Quentin Tarantino

An hour with Quentin Tarantino

An amazingly talented director, I keep waiting for him to make his first film for adults.  All of his films are spectacularly violent in a comic-booky sort of way--but there are moments in each film that are really spectacular.  For example in this last film (Inglourious Basterds) there is a long conversational prelude in a French Country house in which the Nazi bad-guy is getting the owner of the house to admit that he is hiding Jews in beneath the house.  I could have watched that movie, without violence, without any further motion for quite some time--perhaps for the length of feature.  Just ordinary conversation and the intensity builds and builds and builds and then explodes apart in the usual senseless comic book fashion.  Same with Death-Proof--the man has a deft hand at conversation.  But I never feel that I have entered the real world of real people in his films.  The violence is over-the-top comic-book mayhem: witness the moment in the Battle with the Crazy 88 in Kill Bill vol. 1 in which one guy's limb--an arm if I recall is lopped off and we're plunged into the Shakespearian tragedy that Wednesday and Pugsley play for us all in The Addams Family, not an arterial spurt, not merely sprays--but a veritable waterworks of brilliant red water. 

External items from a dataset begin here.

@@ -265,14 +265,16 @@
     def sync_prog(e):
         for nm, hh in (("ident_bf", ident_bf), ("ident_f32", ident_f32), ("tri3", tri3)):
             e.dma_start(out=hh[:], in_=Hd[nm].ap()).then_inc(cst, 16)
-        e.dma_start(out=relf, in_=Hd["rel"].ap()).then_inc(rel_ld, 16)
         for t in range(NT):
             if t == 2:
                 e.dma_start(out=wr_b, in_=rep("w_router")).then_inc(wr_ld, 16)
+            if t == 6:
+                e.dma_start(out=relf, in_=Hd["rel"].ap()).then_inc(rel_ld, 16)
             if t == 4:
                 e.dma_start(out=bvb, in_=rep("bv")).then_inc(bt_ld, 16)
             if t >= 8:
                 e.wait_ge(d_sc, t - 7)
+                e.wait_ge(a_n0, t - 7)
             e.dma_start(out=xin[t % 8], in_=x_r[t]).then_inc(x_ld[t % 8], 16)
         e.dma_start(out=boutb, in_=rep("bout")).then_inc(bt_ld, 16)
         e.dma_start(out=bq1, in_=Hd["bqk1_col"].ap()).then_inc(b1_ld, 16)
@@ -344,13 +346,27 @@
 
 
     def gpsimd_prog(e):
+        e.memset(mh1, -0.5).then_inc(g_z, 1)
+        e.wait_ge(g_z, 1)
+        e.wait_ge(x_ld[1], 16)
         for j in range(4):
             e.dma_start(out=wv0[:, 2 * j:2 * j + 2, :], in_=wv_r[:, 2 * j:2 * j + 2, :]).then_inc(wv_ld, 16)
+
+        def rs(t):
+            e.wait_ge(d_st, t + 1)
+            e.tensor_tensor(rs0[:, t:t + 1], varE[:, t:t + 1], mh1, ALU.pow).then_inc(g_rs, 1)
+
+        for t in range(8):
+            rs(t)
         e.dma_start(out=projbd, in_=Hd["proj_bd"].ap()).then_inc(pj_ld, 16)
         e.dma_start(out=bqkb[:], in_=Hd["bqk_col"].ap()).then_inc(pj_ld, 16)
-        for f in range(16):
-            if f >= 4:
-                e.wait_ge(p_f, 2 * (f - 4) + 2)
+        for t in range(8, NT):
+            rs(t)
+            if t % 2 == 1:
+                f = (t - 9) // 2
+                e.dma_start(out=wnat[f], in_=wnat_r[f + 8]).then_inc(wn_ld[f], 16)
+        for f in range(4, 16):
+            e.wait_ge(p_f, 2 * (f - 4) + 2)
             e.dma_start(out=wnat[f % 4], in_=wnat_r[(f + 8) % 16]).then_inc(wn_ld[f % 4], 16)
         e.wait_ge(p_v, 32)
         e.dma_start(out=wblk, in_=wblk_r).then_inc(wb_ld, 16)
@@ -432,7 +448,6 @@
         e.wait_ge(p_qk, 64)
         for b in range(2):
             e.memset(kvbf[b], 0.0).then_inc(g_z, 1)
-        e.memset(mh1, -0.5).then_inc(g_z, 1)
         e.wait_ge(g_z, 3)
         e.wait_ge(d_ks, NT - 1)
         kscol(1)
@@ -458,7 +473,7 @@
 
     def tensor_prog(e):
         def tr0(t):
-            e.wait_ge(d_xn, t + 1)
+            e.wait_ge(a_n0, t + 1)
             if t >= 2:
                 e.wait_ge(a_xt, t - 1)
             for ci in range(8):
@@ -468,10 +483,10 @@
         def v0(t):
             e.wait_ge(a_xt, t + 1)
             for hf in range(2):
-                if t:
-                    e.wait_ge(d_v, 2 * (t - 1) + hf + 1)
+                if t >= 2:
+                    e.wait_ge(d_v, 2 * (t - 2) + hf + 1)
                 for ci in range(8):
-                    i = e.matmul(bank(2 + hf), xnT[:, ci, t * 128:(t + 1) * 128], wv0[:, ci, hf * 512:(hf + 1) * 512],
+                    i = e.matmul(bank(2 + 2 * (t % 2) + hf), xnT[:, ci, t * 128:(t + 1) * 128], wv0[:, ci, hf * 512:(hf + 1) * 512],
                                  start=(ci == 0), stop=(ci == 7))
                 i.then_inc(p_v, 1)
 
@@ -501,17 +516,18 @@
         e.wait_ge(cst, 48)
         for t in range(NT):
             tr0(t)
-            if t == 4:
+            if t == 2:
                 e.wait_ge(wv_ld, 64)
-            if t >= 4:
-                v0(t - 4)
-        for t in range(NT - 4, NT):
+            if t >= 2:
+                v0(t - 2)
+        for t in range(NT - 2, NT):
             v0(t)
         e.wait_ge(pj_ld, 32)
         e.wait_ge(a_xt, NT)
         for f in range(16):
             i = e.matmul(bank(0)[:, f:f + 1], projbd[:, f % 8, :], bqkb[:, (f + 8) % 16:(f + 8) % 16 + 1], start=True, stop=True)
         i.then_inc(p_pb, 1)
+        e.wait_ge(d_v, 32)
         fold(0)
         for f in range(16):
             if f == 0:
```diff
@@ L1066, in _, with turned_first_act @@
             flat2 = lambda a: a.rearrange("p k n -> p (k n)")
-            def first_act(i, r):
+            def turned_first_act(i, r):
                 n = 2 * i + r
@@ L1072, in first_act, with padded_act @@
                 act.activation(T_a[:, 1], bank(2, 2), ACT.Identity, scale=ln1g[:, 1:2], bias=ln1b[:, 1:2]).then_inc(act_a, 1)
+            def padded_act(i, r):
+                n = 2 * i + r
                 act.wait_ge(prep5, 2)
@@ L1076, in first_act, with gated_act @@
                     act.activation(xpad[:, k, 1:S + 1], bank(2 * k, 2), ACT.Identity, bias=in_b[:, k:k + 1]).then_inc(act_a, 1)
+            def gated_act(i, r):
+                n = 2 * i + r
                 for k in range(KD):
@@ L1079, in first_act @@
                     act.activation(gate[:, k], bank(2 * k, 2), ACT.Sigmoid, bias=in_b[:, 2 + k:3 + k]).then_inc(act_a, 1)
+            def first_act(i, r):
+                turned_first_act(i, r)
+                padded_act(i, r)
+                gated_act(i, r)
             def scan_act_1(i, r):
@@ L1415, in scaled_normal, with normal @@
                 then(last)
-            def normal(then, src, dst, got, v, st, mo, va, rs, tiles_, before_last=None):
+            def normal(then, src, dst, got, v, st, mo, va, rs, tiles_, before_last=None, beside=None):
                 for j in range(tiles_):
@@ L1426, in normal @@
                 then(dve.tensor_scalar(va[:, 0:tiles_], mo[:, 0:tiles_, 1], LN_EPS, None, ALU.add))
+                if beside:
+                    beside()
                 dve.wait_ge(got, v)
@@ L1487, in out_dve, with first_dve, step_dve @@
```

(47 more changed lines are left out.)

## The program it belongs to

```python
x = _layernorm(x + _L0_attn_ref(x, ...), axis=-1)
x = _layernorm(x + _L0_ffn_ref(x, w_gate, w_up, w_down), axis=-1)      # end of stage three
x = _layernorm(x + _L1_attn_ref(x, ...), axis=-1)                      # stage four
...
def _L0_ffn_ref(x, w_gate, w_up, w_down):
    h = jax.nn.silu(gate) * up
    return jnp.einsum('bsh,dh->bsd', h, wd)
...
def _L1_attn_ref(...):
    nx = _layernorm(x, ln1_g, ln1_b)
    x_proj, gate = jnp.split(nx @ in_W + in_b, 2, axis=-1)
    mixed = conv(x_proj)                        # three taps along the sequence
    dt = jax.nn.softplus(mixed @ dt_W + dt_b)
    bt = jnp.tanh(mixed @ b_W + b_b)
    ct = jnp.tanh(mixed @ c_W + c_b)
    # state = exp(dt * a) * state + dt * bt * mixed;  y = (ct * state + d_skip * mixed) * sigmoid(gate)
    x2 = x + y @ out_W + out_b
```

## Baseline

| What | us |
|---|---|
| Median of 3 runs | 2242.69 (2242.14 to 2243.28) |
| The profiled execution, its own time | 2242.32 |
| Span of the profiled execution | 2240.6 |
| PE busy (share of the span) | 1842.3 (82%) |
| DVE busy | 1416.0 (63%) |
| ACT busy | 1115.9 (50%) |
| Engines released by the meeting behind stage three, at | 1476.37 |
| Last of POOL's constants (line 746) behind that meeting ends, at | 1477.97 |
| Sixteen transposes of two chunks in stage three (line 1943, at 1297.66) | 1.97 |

I like his films, but I keep waiting for him to grow up and make a film for adults, not merely an adult film.

Comments

  1. I am with you on this.

    It took me some time to come to his films, mainly due to their violence, since giving him a try an I very impressed with his storytelling.

    I fear that we may have a long wait for him to make that film for adults that we would both like to see.